— Work order —
In the entries below, find the line with "4. Tag t, two" and the line with "5. Tag u, three". Return those two lines and all lines between them, exactly.

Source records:

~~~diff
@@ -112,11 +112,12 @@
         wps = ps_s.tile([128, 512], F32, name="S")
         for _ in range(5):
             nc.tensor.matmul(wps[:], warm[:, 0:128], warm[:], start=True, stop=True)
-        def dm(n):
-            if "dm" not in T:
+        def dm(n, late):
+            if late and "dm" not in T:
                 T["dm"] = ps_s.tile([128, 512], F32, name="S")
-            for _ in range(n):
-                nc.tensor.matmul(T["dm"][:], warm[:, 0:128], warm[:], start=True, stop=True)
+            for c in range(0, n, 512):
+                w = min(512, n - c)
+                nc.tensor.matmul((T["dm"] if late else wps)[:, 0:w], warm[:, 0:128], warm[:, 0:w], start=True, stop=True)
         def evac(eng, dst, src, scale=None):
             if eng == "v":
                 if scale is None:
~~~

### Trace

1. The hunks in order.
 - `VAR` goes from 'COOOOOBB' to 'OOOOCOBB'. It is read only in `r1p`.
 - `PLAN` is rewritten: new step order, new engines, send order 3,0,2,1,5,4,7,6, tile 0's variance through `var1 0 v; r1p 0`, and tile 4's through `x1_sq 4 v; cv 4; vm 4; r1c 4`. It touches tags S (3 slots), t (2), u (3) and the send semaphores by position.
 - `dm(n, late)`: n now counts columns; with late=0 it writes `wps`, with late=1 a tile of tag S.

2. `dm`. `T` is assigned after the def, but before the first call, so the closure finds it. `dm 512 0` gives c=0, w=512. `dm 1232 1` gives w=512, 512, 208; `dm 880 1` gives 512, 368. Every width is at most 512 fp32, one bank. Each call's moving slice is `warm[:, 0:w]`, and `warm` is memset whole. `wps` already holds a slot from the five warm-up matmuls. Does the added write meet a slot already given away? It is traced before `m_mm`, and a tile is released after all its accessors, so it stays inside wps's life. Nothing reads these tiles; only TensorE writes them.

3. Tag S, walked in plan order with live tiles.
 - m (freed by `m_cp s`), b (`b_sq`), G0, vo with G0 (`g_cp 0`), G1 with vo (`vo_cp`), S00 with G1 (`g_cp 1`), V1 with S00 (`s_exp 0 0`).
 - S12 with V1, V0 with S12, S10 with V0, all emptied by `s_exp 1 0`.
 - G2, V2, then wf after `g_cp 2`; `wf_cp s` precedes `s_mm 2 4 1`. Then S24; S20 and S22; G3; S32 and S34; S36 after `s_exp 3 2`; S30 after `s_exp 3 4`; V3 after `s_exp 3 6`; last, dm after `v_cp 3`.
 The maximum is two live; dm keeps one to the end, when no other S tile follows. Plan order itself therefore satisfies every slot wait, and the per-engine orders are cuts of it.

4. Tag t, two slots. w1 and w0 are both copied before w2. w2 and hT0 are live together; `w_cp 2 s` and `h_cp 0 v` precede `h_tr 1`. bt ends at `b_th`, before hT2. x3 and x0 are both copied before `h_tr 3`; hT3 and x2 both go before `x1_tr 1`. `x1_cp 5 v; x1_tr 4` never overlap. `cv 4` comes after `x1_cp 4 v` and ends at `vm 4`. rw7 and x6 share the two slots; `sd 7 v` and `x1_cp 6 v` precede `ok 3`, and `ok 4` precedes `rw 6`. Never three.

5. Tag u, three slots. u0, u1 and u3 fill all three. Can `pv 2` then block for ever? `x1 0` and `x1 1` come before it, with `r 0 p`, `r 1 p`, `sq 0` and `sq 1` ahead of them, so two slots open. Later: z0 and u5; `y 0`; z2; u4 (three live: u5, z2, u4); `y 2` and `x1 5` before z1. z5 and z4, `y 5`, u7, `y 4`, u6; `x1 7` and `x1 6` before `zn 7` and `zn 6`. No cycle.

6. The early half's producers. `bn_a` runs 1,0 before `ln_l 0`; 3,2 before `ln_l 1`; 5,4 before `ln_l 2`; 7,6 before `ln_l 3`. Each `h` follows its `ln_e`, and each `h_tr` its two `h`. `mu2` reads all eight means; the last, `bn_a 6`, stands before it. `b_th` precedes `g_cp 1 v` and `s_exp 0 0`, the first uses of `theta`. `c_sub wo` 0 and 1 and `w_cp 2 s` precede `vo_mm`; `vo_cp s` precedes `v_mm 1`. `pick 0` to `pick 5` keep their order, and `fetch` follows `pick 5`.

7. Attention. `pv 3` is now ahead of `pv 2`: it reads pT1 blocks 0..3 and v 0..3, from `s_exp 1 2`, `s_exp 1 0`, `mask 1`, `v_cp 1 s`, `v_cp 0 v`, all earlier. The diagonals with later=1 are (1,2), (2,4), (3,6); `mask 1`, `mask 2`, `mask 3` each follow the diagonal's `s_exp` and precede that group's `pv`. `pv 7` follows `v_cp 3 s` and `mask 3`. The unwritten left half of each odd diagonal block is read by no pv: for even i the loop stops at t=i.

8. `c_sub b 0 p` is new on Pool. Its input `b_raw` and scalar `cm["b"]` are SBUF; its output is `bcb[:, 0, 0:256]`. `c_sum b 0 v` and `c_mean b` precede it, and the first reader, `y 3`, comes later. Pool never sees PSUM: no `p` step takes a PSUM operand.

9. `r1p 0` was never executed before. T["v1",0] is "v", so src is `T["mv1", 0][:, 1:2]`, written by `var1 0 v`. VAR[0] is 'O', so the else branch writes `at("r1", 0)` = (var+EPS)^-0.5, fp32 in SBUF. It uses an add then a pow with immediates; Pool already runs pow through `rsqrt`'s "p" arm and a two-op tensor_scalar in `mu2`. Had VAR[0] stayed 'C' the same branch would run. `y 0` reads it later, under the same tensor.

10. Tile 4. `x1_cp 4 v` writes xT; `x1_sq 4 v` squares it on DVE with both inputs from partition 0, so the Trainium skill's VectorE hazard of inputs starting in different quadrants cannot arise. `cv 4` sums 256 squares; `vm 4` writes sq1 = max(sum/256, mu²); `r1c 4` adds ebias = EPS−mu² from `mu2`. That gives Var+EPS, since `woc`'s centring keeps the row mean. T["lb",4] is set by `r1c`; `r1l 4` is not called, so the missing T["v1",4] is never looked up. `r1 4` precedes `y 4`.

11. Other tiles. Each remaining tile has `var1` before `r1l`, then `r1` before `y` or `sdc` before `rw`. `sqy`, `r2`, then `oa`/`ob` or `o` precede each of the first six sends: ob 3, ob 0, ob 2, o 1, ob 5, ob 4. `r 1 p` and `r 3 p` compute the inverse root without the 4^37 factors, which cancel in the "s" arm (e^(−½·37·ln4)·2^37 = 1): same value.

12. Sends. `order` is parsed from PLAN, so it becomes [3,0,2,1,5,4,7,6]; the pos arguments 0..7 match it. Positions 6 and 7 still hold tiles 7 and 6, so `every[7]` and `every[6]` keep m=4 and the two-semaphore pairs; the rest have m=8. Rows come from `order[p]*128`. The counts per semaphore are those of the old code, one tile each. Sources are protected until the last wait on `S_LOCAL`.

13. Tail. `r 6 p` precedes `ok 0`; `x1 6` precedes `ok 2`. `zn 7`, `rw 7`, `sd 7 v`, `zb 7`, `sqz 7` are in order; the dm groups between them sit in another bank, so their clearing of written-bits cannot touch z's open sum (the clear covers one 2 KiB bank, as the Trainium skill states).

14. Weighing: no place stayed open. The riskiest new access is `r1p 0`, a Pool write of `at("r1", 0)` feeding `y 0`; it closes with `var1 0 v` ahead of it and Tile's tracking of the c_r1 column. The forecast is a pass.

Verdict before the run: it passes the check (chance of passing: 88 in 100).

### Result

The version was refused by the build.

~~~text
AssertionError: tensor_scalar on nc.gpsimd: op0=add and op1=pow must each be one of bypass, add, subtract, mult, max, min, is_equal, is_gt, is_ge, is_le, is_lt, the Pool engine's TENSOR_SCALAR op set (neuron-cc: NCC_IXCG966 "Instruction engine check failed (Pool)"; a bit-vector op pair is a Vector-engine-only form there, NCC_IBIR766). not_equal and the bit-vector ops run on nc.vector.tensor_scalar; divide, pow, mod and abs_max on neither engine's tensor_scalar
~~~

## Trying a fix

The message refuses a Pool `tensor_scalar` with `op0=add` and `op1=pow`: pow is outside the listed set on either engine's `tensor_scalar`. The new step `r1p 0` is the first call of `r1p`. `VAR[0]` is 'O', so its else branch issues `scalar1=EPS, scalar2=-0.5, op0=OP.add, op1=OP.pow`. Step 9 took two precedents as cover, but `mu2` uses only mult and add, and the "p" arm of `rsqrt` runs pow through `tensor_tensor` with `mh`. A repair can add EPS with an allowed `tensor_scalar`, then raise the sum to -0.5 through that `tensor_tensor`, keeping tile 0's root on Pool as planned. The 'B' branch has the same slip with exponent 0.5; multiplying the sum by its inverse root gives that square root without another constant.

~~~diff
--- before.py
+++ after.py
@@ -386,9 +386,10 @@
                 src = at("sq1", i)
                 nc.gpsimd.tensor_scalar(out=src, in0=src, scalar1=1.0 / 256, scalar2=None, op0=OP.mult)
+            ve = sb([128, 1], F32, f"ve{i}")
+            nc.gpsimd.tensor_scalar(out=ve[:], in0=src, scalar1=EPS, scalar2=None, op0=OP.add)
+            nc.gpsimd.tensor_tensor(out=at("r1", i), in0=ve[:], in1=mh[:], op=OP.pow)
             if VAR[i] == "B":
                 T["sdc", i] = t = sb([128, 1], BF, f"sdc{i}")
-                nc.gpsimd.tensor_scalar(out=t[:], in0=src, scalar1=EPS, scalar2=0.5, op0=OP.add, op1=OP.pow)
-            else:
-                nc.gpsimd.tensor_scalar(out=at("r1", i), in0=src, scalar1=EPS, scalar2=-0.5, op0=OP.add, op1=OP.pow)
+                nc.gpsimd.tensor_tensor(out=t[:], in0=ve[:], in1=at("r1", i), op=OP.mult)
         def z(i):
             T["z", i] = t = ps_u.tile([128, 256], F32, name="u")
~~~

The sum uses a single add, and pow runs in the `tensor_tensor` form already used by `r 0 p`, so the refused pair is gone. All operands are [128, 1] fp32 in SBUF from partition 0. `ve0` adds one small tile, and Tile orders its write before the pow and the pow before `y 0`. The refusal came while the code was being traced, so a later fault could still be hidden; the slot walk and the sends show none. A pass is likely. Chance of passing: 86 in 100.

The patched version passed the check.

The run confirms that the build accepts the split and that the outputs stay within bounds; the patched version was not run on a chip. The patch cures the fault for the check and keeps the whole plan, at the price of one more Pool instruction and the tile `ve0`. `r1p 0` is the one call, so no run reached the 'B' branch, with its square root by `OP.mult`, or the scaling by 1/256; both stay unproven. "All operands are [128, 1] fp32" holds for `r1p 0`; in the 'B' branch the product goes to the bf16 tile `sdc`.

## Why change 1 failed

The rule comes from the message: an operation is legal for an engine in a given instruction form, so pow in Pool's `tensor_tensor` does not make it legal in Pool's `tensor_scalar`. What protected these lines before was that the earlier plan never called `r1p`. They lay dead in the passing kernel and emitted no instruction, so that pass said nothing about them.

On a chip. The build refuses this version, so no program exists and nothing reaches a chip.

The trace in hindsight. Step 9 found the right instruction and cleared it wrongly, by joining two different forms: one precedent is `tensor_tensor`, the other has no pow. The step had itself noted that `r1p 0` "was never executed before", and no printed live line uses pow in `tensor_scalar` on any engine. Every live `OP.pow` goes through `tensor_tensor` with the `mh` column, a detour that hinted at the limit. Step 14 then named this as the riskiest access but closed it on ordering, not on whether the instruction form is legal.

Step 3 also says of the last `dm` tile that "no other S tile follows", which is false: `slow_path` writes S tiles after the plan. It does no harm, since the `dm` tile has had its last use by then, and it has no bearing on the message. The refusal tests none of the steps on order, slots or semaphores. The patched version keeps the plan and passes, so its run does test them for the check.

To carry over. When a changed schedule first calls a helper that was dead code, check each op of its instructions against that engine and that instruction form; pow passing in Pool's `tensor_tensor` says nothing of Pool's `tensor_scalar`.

— Expected answer —
4. Tag t, two slots. w1 and w0 are both copied before w2. w2 and hT0 are live together; `w_cp 2 s` and `h_cp 0 v` precede `h_tr 1`. bt ends at `b_th`, before hT2. x3 and x0 are both copied before `h_tr 3`; hT3 and x2 both go before `x1_tr 1`. `x1_cp 5 v; x1_tr 4` never overlap. `cv 4` comes after `x1_cp 4 v` and ends at `vm 4`. rw7 and x6 share the two slots; `sd 7 v` and `x1_cp 6 v` precede `ok 3`, and `ok 4` precedes `rw 6`. Never three.

5. Tag u, three slots. u0, u1 and u3 fill all three. Can `pv 2` then block for ever? `x1 0` and `x1 1` come before it, with `r 0 p`, `r 1 p`, `sq 0` and `sq 1` ahead of them, so two slots open. Later: z0 and u5; `y 0`; z2; u4 (three live: u5, z2, u4); `y 2` and `x1 5` before z1. z5 and z4, `y 5`, u7, `y 4`, u6; `x1 7` and `x1 6` before `zn 7` and `zn 6`. No cycle.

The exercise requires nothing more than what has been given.